_Activity_
Pull out every line below that contains the word "then".

_Recorded information_
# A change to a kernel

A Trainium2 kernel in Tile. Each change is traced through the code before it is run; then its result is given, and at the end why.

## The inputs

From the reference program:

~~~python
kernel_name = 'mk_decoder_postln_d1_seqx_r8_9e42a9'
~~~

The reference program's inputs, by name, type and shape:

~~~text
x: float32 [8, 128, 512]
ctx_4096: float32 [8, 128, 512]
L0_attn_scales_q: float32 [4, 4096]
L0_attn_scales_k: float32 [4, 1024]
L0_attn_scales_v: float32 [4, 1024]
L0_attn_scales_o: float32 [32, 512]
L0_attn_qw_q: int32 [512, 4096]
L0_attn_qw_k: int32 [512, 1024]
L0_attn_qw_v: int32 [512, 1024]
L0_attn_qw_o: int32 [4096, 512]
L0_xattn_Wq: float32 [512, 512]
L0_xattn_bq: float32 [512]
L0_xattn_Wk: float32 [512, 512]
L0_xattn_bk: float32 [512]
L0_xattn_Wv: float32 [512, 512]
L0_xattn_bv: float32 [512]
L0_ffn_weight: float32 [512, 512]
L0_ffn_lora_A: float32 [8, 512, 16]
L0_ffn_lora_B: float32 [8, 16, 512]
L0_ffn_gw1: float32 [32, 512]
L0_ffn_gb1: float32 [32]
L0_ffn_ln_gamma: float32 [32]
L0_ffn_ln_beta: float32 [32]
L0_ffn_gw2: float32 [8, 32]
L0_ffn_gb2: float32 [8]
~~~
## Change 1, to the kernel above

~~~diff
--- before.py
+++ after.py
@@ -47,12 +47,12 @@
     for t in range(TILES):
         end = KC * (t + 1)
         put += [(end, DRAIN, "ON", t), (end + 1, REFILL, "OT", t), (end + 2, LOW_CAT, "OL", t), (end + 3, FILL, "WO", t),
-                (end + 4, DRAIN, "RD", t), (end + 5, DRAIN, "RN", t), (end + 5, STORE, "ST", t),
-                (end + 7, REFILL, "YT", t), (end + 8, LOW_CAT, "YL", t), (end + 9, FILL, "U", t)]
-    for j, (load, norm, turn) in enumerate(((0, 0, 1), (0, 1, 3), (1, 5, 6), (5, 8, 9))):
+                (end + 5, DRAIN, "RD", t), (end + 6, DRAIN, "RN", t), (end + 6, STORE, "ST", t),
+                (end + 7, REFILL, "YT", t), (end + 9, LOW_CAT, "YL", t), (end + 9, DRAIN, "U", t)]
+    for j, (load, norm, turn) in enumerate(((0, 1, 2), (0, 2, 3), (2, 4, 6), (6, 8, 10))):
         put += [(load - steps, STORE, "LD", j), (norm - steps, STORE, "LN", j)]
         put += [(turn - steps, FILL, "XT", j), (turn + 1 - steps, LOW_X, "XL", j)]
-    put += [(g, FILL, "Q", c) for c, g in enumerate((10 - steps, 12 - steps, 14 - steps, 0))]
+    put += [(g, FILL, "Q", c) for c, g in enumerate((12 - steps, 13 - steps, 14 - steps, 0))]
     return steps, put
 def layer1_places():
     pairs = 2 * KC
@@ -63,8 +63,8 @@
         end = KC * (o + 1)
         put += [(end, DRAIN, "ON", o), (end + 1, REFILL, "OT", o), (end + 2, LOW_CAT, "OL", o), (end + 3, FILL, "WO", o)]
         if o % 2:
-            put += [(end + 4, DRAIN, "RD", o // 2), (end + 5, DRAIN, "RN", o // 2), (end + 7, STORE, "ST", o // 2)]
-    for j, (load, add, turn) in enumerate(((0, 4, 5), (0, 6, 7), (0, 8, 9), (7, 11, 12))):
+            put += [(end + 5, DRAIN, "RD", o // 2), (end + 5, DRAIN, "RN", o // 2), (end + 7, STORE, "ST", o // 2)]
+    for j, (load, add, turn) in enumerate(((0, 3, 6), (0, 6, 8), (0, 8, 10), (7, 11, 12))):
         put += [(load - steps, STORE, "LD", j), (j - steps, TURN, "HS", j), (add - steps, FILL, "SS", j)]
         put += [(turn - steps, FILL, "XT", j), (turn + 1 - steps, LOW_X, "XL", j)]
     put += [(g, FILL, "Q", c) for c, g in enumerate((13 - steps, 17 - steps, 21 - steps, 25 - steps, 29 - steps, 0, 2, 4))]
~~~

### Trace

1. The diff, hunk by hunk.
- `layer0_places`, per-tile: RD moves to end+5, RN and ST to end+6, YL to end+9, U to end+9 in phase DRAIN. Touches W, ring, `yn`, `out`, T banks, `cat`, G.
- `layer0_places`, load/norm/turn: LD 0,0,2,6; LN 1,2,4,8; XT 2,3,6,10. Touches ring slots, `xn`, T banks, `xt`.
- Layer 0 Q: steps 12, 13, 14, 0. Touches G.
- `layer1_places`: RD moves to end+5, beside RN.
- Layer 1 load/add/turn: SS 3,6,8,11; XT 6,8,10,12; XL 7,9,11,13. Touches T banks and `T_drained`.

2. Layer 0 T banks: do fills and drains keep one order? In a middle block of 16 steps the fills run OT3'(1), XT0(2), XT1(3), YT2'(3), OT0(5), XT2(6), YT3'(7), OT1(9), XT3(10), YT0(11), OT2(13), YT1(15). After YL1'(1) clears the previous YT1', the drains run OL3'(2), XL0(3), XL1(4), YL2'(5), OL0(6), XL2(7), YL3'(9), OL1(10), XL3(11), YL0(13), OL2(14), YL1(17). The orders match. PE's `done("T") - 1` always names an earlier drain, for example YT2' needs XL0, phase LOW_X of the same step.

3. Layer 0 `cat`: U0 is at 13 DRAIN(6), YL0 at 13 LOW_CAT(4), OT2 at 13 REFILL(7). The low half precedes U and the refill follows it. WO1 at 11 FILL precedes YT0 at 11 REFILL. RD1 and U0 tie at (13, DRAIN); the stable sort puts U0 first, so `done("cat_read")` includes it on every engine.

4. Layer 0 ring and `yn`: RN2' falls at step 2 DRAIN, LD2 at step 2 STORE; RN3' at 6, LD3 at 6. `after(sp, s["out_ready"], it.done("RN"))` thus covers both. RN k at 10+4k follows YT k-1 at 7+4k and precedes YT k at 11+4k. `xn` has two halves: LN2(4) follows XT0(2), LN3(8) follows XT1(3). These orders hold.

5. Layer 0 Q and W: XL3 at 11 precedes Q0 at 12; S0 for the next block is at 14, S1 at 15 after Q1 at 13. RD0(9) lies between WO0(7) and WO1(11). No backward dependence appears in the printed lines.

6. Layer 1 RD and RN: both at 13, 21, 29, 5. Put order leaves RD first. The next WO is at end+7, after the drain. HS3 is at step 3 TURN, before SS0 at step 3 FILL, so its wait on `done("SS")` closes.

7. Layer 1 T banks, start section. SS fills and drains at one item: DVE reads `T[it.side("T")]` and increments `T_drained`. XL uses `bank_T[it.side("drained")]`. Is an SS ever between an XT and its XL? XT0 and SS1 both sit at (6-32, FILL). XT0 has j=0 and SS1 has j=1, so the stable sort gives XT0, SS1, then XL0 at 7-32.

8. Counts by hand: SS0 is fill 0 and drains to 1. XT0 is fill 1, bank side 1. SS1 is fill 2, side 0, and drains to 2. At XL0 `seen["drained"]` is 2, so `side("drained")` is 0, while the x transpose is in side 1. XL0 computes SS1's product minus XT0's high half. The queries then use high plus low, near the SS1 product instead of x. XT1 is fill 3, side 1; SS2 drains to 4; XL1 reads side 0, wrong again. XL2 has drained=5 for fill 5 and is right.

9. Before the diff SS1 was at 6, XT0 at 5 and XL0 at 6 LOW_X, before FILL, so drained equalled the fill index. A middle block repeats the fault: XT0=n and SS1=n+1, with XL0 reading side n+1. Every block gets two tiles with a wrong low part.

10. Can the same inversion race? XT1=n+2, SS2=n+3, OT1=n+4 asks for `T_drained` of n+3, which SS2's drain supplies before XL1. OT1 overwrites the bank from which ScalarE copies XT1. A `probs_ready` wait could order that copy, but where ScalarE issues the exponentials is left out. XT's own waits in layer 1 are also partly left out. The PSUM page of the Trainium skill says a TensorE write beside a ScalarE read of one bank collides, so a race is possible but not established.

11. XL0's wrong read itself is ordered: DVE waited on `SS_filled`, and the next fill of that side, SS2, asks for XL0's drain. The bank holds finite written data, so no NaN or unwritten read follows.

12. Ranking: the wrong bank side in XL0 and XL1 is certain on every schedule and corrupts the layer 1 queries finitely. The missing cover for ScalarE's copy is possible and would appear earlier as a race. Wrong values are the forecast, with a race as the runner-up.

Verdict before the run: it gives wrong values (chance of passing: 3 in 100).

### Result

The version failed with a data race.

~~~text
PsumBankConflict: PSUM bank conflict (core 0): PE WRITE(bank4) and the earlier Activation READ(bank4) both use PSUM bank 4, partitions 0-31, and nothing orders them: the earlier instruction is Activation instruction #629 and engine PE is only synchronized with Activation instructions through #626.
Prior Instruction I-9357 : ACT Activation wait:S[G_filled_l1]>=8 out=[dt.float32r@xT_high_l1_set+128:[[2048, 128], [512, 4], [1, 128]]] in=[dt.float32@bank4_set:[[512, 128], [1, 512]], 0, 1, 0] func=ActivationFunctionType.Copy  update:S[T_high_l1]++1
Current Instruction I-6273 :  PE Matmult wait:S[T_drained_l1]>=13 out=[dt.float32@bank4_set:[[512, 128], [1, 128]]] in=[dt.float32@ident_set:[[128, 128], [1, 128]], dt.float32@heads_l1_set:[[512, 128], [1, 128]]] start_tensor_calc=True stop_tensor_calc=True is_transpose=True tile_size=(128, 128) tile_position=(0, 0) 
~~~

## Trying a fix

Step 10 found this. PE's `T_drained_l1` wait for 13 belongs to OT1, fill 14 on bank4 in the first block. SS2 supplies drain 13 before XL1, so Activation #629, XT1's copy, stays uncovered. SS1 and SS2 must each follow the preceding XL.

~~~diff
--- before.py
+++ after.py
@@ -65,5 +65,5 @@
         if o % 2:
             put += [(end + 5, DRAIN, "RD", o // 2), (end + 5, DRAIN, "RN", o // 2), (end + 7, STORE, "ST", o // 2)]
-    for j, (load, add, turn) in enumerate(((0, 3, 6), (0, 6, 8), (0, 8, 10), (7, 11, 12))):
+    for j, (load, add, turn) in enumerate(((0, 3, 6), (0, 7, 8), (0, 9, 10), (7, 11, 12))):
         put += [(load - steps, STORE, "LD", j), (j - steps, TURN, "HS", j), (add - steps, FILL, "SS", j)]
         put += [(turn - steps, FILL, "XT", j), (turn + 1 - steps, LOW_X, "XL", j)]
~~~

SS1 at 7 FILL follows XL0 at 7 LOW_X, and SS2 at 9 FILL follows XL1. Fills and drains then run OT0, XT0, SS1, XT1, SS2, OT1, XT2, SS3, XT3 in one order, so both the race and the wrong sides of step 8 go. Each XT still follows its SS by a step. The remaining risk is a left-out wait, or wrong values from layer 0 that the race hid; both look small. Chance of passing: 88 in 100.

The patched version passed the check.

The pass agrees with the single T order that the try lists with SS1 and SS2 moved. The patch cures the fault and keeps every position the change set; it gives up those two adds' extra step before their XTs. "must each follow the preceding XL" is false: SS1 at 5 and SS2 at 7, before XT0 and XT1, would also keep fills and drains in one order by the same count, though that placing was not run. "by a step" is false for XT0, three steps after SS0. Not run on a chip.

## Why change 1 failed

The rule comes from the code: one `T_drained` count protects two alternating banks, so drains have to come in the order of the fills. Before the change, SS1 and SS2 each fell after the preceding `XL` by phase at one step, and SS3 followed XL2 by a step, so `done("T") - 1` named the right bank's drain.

_Exercise solution_
A Trainium2 kernel in Tile. Each change is traced through the code before it is run; then its result is given, and at the end why.
7. Layer 1 T banks, start section. SS fills and drains at one item: DVE reads `T[it.side("T")]` and increments `T_drained`. XL uses `bank_T[it.side("drained")]`. Is an SS ever between an XT and its XL? XT0 and SS1 both sit at (6-32, FILL). XT0 has j=0 and SS1 has j=1, so the stable sort gives XT0, SS1, then XL0 at 7-32.
8. Counts by hand: SS0 is fill 0 and drains to 1. XT0 is fill 1, bank side 1. SS1 is fill 2, side 0, and drains to 2. At XL0 `seen["drained"]` is 2, so `side("drained")` is 0, while the x transpose is in side 1. XL0 computes SS1's product minus XT0's high half. The queries then use high plus low, near the SS1 product instead of x. XT1 is fill 3, side 1; SS2 drains to 4; XL1 reads side 0, wrong again. XL2 has drained=5 for fill 5 and is right.
SS1 at 7 FILL follows XL0 at 7 LOW_X, and SS2 at 9 FILL follows XL1. Fills and drains then run OT0, XT0, SS1, XT1, SS2, OT1, XT2, SS3, XT3 in one order, so both the race and the wrong sides of step 8 go. Each XT still follows its SS by a step. The remaining risk is a left-out wait, or wrong values from layer 0 that the race hid; both look small. Chance of passing: 88 in 100.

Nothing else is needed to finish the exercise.